• TASK TO COMPLETE:
As the answer, set down the lines below from the one containing "- 596, 621: removes" through the one containing "2. Shapes. The", exactly and inclusively, and no others.

━━━ RECORDS TO PROCESS ━━━

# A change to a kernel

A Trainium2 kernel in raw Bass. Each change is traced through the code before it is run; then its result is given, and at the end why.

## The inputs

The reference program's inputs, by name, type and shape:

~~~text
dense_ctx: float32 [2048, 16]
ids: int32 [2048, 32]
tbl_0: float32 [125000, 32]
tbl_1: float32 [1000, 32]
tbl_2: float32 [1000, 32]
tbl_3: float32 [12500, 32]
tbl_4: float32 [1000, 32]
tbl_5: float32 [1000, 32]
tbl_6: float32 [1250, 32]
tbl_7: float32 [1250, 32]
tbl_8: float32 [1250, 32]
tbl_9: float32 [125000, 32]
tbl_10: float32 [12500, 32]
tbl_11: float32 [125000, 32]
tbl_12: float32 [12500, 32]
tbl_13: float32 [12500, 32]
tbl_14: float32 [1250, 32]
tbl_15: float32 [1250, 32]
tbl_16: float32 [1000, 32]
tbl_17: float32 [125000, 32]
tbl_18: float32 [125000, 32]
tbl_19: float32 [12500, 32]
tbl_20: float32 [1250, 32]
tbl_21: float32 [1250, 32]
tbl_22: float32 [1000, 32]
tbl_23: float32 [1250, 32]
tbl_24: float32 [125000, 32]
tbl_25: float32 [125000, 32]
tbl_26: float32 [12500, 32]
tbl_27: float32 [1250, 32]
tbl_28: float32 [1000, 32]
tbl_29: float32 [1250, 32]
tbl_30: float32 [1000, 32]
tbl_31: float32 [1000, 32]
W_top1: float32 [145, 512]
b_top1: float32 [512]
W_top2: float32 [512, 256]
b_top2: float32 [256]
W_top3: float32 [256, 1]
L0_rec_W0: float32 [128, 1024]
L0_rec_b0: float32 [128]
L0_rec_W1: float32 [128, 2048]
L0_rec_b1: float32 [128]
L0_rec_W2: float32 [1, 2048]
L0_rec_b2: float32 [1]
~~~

━━━
━━━ RECORDS TO PROCESS ━━━

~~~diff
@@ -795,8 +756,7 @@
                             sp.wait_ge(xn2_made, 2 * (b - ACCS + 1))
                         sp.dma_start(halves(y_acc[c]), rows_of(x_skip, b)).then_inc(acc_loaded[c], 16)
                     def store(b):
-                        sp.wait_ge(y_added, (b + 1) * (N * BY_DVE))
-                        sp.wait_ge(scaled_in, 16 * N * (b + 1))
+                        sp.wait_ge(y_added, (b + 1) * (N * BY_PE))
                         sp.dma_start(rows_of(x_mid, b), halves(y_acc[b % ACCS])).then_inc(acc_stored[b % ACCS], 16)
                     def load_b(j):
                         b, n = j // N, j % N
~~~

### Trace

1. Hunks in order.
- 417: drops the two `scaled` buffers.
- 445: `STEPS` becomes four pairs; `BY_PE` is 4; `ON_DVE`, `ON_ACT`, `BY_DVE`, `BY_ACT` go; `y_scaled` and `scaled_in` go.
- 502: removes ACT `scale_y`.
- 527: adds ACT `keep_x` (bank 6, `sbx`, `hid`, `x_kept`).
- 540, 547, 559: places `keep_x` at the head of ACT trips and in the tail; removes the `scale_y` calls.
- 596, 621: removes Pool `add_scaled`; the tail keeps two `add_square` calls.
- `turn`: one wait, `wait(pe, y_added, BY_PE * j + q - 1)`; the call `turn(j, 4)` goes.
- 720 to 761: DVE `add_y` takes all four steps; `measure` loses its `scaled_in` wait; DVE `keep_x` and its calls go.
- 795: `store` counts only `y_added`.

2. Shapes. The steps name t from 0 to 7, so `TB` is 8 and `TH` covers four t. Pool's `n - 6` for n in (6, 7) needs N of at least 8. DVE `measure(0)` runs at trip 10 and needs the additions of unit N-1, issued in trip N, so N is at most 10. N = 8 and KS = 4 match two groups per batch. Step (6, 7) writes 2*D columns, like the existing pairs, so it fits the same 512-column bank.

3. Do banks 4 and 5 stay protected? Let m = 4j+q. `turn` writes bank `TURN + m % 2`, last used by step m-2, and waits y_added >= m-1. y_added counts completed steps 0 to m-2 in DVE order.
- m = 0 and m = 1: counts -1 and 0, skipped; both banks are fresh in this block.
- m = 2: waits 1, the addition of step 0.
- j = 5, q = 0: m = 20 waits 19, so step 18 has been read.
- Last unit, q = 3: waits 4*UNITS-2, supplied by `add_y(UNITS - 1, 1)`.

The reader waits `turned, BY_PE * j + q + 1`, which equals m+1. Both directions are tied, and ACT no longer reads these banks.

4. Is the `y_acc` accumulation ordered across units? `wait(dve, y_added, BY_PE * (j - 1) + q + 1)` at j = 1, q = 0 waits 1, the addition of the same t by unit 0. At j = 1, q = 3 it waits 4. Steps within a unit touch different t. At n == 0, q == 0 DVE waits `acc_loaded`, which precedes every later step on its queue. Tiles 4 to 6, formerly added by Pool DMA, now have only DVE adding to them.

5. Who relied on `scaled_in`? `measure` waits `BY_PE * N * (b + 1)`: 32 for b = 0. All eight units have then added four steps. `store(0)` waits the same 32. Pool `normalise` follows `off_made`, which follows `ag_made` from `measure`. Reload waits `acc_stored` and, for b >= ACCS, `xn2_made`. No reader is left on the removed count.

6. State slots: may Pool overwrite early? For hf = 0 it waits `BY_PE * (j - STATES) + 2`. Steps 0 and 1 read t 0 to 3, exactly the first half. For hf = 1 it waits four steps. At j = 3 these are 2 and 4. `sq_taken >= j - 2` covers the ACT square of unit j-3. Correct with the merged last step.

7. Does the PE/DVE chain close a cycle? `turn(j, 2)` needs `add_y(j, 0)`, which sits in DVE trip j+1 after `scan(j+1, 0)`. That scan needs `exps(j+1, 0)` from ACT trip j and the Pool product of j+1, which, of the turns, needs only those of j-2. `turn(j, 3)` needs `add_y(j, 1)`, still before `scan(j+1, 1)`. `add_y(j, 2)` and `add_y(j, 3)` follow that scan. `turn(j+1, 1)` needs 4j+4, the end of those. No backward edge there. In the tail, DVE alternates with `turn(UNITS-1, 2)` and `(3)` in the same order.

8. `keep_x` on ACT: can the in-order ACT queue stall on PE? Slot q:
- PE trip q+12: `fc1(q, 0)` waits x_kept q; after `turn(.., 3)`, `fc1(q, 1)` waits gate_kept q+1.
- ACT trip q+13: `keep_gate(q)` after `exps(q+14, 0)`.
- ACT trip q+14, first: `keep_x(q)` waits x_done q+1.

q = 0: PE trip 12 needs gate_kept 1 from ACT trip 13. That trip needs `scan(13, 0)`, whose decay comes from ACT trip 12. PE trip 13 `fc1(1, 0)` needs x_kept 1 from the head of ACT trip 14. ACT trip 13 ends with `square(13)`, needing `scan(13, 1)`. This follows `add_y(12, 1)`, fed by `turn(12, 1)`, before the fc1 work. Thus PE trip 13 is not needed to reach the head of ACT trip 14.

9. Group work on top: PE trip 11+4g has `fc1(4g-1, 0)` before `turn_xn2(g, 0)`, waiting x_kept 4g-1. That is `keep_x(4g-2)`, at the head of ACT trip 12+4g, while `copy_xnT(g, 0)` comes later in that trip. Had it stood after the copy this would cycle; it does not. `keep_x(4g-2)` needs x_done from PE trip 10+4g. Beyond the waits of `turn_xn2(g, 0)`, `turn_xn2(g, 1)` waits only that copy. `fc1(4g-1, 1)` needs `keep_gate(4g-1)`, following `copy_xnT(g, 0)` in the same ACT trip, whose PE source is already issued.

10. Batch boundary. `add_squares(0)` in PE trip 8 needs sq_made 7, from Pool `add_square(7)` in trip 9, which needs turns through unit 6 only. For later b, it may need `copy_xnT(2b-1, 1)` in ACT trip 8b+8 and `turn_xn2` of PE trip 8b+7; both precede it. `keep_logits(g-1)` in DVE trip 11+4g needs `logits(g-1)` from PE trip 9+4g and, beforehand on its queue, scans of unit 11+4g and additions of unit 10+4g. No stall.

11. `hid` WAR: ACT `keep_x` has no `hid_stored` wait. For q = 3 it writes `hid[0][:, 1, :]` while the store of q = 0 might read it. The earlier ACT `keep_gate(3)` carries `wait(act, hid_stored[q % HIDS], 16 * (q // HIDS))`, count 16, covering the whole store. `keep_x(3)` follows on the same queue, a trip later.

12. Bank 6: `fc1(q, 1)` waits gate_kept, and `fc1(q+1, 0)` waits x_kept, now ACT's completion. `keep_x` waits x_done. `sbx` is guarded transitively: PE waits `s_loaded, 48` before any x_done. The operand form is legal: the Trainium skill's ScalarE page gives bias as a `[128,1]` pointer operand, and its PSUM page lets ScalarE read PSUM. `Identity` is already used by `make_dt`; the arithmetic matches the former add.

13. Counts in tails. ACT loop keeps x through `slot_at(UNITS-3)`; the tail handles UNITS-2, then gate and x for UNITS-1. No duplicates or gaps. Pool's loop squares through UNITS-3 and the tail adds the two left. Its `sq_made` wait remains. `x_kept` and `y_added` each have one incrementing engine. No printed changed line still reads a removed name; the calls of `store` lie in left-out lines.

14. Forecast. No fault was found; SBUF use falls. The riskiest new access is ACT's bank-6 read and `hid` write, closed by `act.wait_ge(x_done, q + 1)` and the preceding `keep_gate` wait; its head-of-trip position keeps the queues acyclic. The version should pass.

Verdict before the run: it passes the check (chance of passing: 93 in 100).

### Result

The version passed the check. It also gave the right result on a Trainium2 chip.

━━━

• EXERCISE OUTPUT:
- 596, 621: removes Pool `add_scaled`; the tail keeps two `add_square` calls.
- `turn`: one wait, `wait(pe, y_added, BY_PE * j + q - 1)`; the call `turn(j, 4)` goes.
- 720 to 761: DVE `add_y` takes all four steps; `measure` loses its `scaled_in` wait; DVE `keep_x` and its calls go.
- 795: `store` counts only `y_added`.

2. Shapes. The steps name t from 0 to 7, so `TB` is 8 and `TH` covers four t. Pool's `n - 6` for n in (6, 7) needs N of at least 8. DVE `measure(0)` runs at trip 10 and needs the additions of unit N-1, issued in trip N, so N is at most 10. N = 8 and KS = 4 match two groups per batch. Step (6, 7) writes 2*D columns, like the existing pairs, so it fits the same 512-column bank.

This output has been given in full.